WHAT IS BEING ASKED: Below are records; reproduce exactly the lines from the first through the one containing "L0_xcond_b_qkv: float32 [768]".

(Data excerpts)
* * * * * * *
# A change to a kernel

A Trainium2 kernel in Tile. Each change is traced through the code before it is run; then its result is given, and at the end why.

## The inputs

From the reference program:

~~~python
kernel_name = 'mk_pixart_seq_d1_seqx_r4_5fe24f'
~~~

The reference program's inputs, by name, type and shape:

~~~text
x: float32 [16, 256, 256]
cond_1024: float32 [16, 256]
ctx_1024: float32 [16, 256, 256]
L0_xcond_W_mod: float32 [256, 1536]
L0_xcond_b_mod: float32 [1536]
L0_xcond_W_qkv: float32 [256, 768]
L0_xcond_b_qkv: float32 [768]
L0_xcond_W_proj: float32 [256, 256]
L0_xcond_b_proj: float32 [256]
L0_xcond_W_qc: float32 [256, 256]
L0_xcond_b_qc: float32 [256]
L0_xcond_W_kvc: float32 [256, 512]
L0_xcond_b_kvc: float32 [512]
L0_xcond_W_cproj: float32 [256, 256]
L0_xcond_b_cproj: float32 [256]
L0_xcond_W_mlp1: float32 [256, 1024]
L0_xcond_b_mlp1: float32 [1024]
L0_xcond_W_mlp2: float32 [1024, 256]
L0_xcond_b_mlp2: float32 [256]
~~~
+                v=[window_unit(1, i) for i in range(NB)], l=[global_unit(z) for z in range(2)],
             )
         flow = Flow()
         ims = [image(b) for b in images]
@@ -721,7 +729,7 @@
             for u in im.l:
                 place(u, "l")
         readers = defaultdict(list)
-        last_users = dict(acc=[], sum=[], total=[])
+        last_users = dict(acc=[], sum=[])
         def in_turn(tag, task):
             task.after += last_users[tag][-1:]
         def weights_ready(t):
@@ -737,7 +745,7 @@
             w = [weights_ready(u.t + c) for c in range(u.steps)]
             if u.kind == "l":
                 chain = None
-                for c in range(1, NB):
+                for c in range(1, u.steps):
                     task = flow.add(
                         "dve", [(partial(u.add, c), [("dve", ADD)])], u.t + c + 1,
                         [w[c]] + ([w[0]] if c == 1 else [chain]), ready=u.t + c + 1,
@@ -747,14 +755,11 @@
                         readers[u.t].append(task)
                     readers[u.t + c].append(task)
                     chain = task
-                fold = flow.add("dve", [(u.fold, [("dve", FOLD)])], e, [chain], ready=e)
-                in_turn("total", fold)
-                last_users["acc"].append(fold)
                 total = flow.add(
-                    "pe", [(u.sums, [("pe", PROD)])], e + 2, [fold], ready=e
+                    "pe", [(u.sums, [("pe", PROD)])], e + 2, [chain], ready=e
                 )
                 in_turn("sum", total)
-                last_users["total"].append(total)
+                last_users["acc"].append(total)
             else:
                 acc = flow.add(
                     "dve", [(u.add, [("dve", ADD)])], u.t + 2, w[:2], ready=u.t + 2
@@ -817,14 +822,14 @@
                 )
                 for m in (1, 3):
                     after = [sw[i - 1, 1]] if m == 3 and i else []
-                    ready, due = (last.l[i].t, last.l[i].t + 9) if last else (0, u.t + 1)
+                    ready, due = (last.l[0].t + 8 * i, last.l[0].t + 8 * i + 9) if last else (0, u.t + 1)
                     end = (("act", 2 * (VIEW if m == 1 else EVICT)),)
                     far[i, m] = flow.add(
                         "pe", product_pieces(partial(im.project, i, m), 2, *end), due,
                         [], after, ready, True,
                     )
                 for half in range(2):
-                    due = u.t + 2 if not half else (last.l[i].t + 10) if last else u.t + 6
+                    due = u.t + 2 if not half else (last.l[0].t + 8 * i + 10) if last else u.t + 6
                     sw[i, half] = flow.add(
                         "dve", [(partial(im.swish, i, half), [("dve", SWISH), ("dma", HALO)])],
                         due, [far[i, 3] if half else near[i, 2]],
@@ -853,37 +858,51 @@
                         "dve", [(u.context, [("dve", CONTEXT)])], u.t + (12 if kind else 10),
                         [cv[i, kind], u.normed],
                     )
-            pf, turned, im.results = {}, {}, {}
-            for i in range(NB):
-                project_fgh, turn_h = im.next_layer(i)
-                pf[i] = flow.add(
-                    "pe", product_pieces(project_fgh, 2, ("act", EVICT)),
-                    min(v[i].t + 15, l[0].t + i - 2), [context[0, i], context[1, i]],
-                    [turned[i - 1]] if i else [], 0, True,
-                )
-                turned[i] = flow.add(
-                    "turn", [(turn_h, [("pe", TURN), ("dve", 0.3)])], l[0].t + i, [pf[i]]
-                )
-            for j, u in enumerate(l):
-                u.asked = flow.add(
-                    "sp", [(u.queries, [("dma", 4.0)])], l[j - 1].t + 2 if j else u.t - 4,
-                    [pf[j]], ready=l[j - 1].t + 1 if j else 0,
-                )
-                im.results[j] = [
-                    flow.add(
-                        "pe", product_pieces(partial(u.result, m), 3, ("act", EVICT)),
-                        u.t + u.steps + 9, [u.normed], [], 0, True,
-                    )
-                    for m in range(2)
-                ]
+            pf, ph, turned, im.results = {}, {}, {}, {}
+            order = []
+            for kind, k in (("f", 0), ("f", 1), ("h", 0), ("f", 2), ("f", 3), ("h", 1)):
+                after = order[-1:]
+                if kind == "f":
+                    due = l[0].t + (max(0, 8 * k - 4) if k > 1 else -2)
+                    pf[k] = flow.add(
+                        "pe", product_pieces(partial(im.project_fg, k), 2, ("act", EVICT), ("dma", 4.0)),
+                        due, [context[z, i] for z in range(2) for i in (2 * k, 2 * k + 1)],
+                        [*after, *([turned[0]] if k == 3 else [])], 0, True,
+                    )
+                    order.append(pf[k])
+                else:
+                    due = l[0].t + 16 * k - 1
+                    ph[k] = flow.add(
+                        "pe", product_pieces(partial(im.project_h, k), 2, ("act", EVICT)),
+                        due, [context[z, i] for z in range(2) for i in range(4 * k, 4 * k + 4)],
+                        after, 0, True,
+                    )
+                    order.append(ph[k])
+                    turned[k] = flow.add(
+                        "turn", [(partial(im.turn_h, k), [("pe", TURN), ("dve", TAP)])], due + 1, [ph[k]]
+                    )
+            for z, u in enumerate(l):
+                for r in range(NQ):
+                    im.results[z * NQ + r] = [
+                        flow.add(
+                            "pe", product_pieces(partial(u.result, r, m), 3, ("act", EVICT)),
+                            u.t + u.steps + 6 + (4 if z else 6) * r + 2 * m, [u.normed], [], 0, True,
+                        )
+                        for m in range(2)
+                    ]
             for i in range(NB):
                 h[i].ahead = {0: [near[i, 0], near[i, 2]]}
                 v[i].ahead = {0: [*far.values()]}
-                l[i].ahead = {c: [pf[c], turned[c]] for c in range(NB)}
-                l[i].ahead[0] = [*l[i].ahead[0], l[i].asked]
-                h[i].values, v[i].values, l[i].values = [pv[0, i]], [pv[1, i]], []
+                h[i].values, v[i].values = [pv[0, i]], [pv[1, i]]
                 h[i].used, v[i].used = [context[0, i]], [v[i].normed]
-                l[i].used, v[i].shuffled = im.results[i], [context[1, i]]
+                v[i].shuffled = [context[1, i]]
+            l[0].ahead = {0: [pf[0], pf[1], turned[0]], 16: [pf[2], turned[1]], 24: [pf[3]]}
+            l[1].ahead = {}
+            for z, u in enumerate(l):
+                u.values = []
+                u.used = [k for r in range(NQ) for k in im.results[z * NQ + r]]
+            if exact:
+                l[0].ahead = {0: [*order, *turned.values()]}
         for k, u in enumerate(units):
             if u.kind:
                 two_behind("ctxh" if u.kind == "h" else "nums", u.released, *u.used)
* * * * * * *
WRITTEN RESPONSE:
# A change to a kernel

A Trainium2 kernel in Tile. Each change is traced through the code before it is run; then its result is given, and at the end why.

## The inputs

From the reference program:

~~~python
kernel_name = 'mk_pixart_seq_d1_seqx_r4_5fe24f'
~~~

The reference program's inputs, by name, type and shape:

~~~text
x: float32 [16, 256, 256]
cond_1024: float32 [16, 256]
ctx_1024: float32 [16, 256, 256]
L0_xcond_W_mod: float32 [256, 1536]
L0_xcond_b_mod: float32 [1536]
L0_xcond_W_qkv: float32 [256, 768]
L0_xcond_b_qkv: float32 [768]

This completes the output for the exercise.